|Diaspore or Zultanite?
Over the centuries that man has been scouring the earth for valuable minerals, one would think that all the different types of gemstones had already been discovered. However, new ones seem to be found on a fairly regular basis and some of these have become very important with regard to the international gemstone and jewelry market.
Tanzanite was discovered as recently as the 1960s and tsavorite garnet in the 1970s, both in East Africa. Chrome diopside was first found in Russia in the 1980s, and Paraiba tourmaline from Brazil first appeared on the market in the early 1990s. More recently there has been a lot of publicity surrounding andesine labradorite, though it turned out to be not 'andesine', but color-enhanced labradorite.
The latest new find in the gemstone world is a delicately-colored stone with interesting color-change properties being promoted under the name zultanite. Mined from a single deposit in the mountains of Central Turkey, the name zultanite is a brand name introduced by the man with mining rights to the deposit, Murat Akgun. The name is assumed to reference the sultans who ruled the Ottoman Empire.
The name zultanite may be new, but this particular mineral has been known since 1801 when it was first discovered in the Ural Mountains of Russia. Its gemological name is diaspore, and it is hydrated aluminum oxide colored by manganese. It was first faceted as a gemstone in the 1980s, but was not commercialy mined until recently.
Diaspore has reasonably good gemstone characteristics. It has a hardness of 6.5 to 7 on the Mohs scale, comparable to peridot and tanzanite. It has a refractive index of 1.702 to 1.750, which lies between that of tanzanite and spinel. Diaspore has perfect cleavage in one direction, making it a challenge to cut.

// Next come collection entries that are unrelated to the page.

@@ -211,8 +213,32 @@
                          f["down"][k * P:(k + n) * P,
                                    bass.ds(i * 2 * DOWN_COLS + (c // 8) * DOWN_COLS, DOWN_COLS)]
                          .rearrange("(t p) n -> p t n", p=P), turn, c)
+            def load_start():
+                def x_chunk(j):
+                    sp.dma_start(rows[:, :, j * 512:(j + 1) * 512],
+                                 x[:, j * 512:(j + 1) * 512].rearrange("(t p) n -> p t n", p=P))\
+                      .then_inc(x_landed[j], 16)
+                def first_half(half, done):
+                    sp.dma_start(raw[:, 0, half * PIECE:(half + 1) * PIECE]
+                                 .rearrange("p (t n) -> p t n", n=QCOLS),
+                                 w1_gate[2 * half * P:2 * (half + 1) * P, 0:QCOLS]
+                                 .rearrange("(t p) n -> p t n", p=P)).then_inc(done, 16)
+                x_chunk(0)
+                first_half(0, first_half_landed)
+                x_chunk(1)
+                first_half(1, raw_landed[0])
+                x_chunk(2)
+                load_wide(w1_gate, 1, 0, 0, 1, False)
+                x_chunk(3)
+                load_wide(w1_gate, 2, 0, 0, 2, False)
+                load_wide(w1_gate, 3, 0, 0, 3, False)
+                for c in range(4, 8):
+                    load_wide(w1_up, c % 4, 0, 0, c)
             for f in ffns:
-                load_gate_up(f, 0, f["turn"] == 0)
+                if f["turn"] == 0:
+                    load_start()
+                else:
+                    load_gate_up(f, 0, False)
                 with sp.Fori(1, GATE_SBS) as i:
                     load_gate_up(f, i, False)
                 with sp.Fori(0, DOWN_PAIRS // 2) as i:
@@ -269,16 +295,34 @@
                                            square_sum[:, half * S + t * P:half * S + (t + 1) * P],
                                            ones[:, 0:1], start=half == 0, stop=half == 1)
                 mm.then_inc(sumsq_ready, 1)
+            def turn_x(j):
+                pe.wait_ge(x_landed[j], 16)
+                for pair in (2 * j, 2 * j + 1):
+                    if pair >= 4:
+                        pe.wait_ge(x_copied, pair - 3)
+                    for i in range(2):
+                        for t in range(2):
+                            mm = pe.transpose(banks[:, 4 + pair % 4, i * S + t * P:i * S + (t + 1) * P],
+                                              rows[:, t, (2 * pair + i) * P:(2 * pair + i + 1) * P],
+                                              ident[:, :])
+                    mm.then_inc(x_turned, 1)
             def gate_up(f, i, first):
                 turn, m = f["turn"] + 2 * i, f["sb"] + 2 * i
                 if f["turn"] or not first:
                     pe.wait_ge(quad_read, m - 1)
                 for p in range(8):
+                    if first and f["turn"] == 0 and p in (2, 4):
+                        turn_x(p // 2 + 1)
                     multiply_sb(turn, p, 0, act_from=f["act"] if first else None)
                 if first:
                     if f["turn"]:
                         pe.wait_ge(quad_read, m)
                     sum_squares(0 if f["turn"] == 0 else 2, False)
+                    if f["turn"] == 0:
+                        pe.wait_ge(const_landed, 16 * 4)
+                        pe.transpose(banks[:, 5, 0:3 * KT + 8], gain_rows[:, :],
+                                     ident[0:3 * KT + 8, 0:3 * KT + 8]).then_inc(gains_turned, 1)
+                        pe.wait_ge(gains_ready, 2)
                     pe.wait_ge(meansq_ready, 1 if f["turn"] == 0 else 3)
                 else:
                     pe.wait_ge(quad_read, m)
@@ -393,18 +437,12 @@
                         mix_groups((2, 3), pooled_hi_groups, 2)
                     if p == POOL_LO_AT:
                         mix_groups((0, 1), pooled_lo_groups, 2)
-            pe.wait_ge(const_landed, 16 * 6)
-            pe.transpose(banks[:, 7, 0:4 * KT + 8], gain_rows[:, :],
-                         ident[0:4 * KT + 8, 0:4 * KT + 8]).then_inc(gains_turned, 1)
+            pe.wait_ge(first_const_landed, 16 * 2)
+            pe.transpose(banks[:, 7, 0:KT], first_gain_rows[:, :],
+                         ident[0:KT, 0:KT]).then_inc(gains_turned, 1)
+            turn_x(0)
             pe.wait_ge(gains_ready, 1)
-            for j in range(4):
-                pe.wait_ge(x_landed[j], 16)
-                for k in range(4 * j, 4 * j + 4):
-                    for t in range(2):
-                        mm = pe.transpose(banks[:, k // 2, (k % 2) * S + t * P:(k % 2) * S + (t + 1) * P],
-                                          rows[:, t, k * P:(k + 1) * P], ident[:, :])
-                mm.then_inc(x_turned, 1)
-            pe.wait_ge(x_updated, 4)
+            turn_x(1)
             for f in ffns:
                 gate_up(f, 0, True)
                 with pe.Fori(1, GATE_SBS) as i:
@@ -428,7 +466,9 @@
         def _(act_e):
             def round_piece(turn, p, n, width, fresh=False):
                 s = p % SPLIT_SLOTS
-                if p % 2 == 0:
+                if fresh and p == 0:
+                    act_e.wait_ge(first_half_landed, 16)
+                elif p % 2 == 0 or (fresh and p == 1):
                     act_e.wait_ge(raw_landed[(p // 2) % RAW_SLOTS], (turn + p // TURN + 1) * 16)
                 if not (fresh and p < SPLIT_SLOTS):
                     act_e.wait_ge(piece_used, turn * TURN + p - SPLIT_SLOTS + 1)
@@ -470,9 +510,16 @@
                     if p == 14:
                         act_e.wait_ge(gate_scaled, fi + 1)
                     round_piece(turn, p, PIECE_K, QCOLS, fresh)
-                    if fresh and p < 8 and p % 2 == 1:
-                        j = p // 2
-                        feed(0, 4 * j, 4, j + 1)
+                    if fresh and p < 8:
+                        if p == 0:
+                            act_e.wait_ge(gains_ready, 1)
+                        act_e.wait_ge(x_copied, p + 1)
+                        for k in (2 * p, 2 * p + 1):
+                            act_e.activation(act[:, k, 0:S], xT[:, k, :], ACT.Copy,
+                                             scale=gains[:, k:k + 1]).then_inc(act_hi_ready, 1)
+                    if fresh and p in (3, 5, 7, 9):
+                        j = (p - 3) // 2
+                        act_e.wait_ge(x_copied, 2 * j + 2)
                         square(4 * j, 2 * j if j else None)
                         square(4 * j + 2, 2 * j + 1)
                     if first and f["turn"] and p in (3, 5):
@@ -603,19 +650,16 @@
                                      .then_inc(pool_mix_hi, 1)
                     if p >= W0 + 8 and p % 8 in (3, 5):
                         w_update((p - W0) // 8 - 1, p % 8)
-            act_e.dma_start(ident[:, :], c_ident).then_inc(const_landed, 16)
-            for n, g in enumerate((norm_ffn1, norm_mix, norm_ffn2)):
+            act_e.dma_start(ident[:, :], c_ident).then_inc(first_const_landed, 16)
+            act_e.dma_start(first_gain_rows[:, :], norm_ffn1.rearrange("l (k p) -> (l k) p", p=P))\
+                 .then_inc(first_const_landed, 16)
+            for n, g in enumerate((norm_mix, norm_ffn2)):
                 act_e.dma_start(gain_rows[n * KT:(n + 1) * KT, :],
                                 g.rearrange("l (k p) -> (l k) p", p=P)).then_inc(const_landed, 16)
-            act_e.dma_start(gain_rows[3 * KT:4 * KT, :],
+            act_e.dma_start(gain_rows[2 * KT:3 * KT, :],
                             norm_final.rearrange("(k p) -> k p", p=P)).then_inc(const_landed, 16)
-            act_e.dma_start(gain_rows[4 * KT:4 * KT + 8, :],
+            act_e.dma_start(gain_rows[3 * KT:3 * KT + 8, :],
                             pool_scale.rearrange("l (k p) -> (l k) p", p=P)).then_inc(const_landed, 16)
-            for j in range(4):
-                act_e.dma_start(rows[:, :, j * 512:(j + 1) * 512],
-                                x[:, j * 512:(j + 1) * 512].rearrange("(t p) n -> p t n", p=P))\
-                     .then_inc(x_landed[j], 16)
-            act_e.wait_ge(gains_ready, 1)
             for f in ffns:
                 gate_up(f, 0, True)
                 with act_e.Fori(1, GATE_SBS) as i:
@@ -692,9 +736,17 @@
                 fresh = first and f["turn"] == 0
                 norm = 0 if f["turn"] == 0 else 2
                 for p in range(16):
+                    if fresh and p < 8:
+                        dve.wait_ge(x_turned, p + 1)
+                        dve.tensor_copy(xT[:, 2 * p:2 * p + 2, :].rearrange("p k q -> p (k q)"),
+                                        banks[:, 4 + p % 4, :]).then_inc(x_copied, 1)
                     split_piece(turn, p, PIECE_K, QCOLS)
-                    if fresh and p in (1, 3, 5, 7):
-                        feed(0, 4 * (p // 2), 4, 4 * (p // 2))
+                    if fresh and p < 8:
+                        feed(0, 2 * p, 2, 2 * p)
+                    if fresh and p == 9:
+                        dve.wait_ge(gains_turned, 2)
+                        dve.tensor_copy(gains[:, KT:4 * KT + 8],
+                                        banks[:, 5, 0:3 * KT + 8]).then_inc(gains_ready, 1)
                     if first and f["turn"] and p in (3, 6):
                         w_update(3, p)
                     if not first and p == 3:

Gems that change color under different lighting are rare and diapsore is attracting buyers who are drawn to this unique quality. Under natural or fluorescent light, diapsore has a kiwi green color, with flashes of yellow. Under incandescent lighting, this shifts to a champagne color, and when exposed to subdued lighting, such as candlelight, diaspore has a pinkish color. The larger the stone, the more pronounced the color change effect.
Diaspore deposits have now been found in a number of locations around the world, including Arizona and Pennsylvania in the USA, New Zealand, Brazil, Argentina, Russia, the UK and China. However, to date, the only gem-quality material has been mined in Turkey.